- Work order
Please show each line of the listing where "becomes" is present.
──────── Data excerpts ────────
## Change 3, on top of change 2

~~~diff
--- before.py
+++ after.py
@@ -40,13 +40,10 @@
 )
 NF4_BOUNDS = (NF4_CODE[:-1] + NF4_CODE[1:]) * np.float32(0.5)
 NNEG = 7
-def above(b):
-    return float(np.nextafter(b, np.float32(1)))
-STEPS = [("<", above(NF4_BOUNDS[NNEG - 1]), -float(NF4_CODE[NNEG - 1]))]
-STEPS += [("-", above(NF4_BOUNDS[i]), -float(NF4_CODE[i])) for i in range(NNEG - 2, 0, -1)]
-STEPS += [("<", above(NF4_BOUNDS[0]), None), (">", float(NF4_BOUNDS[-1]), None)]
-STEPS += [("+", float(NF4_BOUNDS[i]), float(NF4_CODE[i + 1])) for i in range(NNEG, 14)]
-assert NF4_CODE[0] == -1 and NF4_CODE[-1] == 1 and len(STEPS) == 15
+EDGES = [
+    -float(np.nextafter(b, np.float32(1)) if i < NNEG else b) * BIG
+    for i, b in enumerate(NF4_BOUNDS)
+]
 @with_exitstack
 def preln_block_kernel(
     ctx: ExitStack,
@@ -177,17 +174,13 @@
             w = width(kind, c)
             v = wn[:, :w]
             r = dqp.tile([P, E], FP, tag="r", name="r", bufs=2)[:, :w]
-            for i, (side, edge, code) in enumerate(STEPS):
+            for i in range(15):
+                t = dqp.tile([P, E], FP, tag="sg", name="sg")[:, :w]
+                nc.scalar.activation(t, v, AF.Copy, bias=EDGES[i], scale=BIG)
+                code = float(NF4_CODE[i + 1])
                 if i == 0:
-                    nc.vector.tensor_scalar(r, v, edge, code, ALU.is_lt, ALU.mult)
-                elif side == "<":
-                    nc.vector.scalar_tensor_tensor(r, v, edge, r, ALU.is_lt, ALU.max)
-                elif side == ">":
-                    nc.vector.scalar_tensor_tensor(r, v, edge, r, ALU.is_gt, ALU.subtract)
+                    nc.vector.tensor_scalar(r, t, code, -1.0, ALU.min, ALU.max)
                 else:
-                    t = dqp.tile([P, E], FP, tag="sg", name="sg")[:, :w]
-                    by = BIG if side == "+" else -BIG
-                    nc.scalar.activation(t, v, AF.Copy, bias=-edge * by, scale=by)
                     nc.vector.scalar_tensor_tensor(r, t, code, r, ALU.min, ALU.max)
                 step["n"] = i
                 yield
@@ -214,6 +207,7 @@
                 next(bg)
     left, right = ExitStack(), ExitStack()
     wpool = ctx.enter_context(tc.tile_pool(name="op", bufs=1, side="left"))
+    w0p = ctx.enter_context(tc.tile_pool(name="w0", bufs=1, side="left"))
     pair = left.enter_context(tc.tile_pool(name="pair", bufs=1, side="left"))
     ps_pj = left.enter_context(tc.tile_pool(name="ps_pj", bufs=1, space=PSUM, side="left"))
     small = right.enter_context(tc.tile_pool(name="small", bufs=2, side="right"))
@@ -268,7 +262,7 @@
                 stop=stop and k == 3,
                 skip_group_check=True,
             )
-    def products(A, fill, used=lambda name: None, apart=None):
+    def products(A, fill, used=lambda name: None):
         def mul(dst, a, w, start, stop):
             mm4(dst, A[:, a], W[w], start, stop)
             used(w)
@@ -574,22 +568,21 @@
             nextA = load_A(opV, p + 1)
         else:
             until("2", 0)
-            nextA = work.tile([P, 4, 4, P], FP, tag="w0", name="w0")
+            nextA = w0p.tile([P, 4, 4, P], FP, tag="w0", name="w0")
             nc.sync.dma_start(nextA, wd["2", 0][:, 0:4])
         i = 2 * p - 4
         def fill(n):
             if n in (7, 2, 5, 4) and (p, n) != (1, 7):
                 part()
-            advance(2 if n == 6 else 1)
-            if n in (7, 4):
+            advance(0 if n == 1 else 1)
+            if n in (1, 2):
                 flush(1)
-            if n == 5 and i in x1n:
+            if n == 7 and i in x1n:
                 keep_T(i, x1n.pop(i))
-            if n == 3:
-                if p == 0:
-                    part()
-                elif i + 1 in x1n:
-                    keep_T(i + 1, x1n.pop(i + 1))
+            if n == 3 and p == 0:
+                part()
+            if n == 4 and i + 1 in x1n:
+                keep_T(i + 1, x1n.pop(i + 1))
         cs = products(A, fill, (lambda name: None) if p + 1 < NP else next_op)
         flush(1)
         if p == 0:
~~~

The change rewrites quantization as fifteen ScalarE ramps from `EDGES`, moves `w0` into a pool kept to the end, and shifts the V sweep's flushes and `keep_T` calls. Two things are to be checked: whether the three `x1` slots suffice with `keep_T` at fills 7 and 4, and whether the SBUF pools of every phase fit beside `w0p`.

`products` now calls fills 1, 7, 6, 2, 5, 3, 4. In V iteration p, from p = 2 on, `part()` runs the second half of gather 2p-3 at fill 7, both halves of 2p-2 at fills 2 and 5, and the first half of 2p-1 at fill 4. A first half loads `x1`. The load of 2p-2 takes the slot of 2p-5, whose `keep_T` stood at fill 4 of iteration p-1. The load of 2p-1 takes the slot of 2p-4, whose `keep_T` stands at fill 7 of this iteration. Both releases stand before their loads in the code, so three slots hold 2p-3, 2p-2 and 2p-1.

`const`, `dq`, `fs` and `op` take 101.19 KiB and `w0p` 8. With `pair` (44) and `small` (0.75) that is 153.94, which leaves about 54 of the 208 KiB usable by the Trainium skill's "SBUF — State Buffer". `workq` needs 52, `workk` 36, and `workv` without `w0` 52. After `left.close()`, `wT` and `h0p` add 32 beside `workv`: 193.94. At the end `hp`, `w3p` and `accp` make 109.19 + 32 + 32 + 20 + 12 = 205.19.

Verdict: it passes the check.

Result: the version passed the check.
────────
──────── Data excerpts ────────
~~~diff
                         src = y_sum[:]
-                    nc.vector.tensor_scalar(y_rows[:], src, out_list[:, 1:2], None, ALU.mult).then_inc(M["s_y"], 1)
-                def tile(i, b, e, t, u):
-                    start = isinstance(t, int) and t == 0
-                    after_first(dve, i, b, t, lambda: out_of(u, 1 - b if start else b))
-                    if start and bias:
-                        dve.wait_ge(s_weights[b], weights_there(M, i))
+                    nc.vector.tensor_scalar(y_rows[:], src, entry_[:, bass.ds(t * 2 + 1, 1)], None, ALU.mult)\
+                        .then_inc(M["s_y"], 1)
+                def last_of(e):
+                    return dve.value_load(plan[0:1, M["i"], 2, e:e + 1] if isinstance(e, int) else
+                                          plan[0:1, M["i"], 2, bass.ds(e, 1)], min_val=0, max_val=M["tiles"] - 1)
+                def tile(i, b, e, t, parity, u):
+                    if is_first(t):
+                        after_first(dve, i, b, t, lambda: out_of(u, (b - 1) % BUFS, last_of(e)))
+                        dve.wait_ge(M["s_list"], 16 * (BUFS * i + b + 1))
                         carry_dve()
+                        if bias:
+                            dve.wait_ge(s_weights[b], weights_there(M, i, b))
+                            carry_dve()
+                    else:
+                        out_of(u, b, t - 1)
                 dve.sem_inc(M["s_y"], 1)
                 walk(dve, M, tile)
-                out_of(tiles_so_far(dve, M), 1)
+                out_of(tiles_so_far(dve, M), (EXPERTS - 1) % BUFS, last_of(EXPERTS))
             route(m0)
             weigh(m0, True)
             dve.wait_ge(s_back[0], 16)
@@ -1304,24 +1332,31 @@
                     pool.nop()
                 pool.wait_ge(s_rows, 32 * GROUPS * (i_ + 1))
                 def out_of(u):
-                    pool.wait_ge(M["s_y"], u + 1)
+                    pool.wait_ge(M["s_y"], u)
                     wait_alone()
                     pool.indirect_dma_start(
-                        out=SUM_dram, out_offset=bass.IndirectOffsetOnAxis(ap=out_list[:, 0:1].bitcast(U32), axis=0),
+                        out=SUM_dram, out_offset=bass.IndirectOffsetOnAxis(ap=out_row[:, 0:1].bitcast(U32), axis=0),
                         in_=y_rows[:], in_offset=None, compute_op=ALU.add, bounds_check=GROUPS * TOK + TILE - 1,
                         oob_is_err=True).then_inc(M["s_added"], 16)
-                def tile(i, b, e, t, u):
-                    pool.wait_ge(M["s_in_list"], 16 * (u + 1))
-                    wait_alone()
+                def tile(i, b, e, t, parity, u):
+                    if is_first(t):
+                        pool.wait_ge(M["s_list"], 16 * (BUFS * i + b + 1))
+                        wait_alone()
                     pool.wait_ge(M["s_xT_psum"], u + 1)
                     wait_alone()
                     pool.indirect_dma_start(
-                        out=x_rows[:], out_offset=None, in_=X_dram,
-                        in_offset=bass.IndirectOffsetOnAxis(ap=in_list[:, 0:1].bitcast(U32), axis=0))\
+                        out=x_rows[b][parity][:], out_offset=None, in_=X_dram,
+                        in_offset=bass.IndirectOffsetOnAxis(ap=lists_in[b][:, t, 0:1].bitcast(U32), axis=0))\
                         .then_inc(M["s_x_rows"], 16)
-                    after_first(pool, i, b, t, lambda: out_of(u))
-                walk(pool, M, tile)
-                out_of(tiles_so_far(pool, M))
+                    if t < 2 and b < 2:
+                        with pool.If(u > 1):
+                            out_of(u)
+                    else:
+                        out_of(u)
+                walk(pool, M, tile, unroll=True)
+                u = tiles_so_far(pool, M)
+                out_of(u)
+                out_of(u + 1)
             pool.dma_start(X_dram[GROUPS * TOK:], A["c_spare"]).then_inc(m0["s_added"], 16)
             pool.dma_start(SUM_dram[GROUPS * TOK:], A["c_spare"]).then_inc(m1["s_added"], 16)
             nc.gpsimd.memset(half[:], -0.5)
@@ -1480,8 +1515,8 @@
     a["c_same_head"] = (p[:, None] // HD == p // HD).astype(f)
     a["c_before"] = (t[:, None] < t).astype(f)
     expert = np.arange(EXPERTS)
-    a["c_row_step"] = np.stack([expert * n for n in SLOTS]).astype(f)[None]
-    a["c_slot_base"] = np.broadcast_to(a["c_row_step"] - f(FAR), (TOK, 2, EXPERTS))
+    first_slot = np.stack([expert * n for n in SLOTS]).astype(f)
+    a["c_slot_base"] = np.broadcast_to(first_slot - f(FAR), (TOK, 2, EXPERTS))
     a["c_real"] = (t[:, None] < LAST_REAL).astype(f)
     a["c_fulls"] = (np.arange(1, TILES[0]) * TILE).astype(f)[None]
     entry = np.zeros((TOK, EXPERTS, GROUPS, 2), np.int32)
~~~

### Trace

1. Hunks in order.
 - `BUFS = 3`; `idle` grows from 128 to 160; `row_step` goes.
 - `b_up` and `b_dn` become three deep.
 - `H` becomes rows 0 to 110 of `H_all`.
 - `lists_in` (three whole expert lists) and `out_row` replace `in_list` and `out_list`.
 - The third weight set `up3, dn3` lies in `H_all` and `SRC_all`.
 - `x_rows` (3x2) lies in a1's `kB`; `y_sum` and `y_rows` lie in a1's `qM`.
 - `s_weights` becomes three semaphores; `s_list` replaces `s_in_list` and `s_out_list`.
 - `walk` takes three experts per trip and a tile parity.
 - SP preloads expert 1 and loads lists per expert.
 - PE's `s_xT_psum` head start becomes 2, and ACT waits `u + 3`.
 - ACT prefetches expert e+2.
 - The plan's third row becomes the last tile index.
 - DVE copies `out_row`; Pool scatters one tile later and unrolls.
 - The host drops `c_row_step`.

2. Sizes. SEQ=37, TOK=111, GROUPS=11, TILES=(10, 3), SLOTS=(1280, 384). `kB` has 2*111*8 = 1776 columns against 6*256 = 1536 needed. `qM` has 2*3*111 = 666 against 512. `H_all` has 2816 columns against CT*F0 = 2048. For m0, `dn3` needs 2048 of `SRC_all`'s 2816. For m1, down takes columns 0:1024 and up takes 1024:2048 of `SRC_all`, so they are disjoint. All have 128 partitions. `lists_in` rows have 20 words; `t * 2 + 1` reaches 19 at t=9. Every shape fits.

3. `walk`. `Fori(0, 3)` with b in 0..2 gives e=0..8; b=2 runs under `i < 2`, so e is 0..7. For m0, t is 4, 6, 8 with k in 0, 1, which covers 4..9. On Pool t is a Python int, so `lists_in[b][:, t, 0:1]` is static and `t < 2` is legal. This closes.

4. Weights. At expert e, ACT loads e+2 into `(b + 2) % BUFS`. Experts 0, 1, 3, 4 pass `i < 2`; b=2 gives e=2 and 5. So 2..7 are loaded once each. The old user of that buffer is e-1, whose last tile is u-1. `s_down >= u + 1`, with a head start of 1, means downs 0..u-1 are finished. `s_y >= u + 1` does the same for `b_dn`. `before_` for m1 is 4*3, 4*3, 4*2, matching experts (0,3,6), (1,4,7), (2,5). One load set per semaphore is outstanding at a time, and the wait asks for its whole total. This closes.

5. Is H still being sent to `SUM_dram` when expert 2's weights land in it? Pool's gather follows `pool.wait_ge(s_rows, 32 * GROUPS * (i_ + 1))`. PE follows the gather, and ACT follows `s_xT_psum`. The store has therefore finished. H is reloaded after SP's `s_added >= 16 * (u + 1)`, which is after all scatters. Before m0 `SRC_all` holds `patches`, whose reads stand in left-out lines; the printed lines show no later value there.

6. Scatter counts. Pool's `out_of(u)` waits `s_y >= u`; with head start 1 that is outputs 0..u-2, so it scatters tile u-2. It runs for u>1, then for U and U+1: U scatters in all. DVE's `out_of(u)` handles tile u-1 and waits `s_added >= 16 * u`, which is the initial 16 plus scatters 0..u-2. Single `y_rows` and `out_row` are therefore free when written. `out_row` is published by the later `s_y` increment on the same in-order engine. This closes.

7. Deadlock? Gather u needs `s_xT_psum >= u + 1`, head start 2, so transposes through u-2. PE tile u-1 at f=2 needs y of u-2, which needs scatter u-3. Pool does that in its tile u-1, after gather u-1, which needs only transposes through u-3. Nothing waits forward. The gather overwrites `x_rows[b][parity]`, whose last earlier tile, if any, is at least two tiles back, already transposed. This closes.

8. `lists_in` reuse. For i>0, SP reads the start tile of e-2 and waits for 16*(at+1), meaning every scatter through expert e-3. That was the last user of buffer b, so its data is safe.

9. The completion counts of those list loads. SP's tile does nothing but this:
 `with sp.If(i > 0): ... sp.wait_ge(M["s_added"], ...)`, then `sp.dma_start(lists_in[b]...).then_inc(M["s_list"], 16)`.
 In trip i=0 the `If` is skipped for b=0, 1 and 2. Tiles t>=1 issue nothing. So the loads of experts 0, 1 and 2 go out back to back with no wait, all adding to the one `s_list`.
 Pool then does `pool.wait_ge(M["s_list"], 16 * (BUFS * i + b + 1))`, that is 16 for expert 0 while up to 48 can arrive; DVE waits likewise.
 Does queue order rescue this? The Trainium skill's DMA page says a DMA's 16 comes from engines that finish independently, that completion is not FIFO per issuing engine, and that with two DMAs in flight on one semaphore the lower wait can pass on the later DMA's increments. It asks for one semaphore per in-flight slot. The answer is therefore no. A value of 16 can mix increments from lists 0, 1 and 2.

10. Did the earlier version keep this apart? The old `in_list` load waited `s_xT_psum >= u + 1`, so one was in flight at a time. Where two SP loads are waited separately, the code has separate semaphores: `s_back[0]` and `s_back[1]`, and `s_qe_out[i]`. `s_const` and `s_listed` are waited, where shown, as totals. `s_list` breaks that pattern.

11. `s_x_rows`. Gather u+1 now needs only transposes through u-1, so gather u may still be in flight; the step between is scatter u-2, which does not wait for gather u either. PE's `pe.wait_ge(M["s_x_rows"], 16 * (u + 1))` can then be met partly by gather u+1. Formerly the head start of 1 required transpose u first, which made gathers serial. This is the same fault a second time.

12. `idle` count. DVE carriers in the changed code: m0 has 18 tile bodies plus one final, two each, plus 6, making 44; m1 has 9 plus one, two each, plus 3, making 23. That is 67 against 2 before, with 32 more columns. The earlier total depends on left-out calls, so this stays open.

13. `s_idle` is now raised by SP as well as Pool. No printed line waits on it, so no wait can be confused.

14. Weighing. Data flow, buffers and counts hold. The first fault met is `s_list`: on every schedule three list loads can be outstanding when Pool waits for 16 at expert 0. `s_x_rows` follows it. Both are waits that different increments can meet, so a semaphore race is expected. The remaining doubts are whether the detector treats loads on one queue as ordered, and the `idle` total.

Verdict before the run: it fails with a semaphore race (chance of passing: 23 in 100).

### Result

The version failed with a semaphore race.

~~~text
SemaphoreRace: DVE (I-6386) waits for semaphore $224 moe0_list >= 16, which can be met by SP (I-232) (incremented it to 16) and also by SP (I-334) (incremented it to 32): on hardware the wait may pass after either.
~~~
────────
- Output for this exercise
 - `H` becomes rows 0 to 110 of `H_all`.
 - `s_weights` becomes three semaphores; `s_list` replaces `s_in_list` and `s_out_list`.
 - PE's `s_xT_psum` head start becomes 2, and ACT waits `u + 3`.
 - The plan's third row becomes the last tile index.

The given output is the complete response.